Go through the entries below and print, exactly, the lines starting at the one with "14. Weighing: no" and ending at the one with "Current Instruction I-3428", keeping both ends and no others.

#### Information shown
☆ ☆ ☆

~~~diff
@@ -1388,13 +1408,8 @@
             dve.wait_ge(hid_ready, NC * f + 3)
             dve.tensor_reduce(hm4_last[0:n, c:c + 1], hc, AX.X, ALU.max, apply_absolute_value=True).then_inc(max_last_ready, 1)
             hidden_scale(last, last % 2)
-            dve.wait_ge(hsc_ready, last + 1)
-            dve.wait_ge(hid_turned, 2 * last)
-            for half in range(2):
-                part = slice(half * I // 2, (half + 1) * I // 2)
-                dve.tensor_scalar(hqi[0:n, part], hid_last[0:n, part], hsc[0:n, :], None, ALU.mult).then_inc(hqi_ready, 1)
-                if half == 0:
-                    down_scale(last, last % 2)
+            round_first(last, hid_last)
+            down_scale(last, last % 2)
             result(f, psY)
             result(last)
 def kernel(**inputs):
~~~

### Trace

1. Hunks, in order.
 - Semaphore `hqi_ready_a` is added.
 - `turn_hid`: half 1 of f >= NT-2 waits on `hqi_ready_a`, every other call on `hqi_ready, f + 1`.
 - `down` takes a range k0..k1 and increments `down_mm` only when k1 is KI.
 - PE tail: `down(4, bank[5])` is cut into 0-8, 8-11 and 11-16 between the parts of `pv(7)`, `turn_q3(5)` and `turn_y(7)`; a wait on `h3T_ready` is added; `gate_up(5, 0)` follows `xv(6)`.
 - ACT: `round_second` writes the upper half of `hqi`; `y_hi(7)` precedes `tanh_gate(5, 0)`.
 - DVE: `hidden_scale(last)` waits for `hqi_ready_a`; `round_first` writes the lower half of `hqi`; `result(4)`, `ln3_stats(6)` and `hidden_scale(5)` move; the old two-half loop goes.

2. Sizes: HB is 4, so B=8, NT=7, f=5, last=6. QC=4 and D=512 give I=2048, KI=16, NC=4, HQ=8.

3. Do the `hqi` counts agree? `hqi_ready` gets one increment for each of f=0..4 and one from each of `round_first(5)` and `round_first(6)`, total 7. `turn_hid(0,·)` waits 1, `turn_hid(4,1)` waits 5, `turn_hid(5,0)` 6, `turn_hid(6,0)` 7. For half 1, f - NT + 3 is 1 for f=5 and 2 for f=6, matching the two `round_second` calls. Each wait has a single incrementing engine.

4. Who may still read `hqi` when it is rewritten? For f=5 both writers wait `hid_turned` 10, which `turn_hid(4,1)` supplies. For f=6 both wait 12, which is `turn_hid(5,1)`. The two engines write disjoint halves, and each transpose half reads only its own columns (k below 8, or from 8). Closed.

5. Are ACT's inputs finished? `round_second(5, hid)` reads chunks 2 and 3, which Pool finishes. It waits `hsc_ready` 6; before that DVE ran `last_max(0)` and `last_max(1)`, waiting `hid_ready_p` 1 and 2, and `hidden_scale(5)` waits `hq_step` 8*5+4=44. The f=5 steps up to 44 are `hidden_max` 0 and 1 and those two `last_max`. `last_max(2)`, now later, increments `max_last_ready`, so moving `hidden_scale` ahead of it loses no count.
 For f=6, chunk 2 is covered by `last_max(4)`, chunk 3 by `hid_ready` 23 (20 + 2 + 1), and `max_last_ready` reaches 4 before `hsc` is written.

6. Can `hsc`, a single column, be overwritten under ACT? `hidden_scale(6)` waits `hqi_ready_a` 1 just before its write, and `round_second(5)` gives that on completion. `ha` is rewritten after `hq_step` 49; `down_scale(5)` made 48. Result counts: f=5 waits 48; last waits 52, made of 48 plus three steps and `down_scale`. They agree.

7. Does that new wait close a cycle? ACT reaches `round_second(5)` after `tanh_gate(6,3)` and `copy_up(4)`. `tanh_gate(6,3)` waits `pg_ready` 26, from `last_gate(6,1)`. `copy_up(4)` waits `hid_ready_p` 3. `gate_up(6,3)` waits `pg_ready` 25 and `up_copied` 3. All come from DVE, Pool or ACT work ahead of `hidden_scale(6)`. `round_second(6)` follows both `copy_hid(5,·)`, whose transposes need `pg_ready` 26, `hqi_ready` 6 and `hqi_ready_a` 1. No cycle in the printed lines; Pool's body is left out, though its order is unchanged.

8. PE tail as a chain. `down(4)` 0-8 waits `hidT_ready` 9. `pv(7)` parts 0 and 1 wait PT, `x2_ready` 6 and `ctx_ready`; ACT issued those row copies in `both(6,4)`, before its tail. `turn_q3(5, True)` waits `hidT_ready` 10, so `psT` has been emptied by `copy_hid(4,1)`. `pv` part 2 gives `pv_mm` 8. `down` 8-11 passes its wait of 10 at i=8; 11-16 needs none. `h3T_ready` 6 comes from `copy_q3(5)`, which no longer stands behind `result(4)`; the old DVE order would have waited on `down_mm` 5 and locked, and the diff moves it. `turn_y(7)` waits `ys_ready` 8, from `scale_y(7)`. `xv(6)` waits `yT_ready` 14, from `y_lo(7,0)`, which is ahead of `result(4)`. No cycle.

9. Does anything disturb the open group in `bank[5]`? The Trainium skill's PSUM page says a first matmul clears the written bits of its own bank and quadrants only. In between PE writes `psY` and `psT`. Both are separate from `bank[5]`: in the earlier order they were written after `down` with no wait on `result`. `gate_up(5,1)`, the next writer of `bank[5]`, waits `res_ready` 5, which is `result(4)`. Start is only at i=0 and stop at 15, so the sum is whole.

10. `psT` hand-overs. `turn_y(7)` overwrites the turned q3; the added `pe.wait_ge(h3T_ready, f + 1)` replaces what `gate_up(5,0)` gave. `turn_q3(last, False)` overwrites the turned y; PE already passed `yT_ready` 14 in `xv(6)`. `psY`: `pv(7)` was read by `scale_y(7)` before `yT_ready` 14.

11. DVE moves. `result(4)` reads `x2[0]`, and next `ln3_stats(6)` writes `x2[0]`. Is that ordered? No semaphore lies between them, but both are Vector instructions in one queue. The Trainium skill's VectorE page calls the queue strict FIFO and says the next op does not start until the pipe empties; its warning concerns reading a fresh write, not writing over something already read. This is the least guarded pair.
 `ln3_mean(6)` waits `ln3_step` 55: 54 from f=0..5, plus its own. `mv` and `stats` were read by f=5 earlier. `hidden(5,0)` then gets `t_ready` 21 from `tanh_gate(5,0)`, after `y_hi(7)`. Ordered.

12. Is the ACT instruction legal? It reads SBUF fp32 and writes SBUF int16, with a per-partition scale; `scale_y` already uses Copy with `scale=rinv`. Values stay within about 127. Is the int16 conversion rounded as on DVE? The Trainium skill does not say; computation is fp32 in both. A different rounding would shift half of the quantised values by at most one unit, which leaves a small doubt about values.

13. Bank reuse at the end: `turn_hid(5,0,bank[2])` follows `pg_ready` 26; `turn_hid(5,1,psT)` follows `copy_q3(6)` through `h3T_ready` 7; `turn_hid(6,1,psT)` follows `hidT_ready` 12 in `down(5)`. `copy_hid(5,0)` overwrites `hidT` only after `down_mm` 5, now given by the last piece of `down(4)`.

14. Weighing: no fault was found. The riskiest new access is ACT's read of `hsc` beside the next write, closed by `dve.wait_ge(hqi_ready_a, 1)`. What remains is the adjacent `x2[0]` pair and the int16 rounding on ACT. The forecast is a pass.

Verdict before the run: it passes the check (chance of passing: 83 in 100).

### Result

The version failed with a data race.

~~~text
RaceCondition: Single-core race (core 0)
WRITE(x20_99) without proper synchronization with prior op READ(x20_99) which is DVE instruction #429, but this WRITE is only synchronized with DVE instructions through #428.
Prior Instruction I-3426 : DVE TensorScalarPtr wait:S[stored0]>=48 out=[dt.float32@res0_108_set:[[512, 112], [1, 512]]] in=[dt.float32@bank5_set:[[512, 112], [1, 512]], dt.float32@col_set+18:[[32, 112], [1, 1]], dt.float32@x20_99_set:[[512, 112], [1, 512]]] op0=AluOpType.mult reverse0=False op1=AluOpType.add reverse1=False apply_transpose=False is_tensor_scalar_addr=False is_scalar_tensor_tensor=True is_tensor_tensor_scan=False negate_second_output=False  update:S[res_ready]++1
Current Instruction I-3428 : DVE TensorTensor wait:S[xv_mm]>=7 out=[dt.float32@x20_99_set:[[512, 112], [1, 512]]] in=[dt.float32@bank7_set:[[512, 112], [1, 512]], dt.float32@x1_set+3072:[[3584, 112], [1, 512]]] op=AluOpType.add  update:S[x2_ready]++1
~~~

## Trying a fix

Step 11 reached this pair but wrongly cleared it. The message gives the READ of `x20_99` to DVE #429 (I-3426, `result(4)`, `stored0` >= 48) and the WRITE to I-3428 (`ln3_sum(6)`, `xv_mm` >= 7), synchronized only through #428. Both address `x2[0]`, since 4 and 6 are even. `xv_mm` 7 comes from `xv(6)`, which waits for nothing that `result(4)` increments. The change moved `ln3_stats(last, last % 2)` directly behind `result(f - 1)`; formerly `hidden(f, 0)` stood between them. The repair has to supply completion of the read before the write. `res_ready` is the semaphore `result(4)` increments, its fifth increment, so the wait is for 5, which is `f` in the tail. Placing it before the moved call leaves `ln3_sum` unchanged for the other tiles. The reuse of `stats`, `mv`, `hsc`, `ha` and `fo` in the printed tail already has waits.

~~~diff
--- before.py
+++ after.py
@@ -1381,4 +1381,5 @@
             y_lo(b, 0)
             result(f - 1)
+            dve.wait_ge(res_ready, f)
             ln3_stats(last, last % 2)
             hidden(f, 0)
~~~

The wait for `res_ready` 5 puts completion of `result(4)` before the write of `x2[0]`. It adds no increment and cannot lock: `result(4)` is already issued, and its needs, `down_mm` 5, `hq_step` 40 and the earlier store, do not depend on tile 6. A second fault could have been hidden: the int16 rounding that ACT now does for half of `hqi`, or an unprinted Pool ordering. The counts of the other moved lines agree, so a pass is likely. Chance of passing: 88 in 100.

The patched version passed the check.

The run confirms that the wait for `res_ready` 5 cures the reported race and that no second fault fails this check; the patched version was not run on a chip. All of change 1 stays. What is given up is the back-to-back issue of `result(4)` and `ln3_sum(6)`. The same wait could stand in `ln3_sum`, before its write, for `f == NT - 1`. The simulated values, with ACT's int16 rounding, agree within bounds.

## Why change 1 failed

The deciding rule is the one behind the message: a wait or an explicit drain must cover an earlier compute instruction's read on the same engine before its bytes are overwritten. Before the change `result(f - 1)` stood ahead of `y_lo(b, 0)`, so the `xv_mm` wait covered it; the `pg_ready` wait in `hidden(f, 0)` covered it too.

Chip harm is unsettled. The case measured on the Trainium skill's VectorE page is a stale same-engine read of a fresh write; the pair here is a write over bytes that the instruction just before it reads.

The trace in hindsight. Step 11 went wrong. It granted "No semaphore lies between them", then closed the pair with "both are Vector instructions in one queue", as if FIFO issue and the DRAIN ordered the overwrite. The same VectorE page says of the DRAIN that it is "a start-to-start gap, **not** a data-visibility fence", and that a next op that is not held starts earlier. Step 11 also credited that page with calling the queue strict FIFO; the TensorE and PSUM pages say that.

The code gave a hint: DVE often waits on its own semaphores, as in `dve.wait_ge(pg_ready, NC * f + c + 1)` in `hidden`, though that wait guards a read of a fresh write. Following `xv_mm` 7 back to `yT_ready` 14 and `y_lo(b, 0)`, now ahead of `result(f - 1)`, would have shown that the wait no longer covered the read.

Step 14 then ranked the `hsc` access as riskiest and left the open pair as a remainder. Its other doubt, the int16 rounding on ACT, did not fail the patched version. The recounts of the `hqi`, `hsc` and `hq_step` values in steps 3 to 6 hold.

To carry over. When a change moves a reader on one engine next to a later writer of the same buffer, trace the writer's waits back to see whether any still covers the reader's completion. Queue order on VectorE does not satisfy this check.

☆ ☆ ☆

#### Solution to this exercise
14. Weighing: no fault was found. The riskiest new access is ACT's read of `hsc` beside the next write, closed by `dve.wait_ge(hqi_ready_a, 1)`. What remains is the adjacent `x2[0]` pair and the int16 rounding on ACT. The forecast is a pass.

Verdict before the run: it passes the check (chance of passing: 83 in 100).

### Result

The version failed with a data race.

~~~text
RaceCondition: Single-core race (core 0)
WRITE(x20_99) without proper synchronization with prior op READ(x20_99) which is DVE instruction #429, but this WRITE is only synchronized with DVE instructions through #428.
Prior Instruction I-3426 : DVE TensorScalarPtr wait:S[stored0]>=48 out=[dt.float32@res0_108_set:[[512, 112], [1, 512]]] in=[dt.float32@bank5_set:[[512, 112], [1, 512]], dt.float32@col_set+18:[[32, 112], [1, 1]], dt.float32@x20_99_set:[[512, 112], [1, 512]]] op0=AluOpType.mult reverse0=False op1=AluOpType.add reverse1=False apply_transpose=False is_tensor_scalar_addr=False is_scalar_tensor_tensor=True is_tensor_tensor_scan=False negate_second_output=False  update:S[res_ready]++1
Current Instruction I-3428 : DVE TensorTensor wait:S[xv_mm]>=7 out=[dt.float32@x20_99_set:[[512, 112], [1, 512]]] in=[dt.float32@bank7_set:[[512, 112], [1, 512]], dt.float32@x1_set+3072:[[3584, 112], [1, 512]]] op=AluOpType.add  update:S[x2_ready]++1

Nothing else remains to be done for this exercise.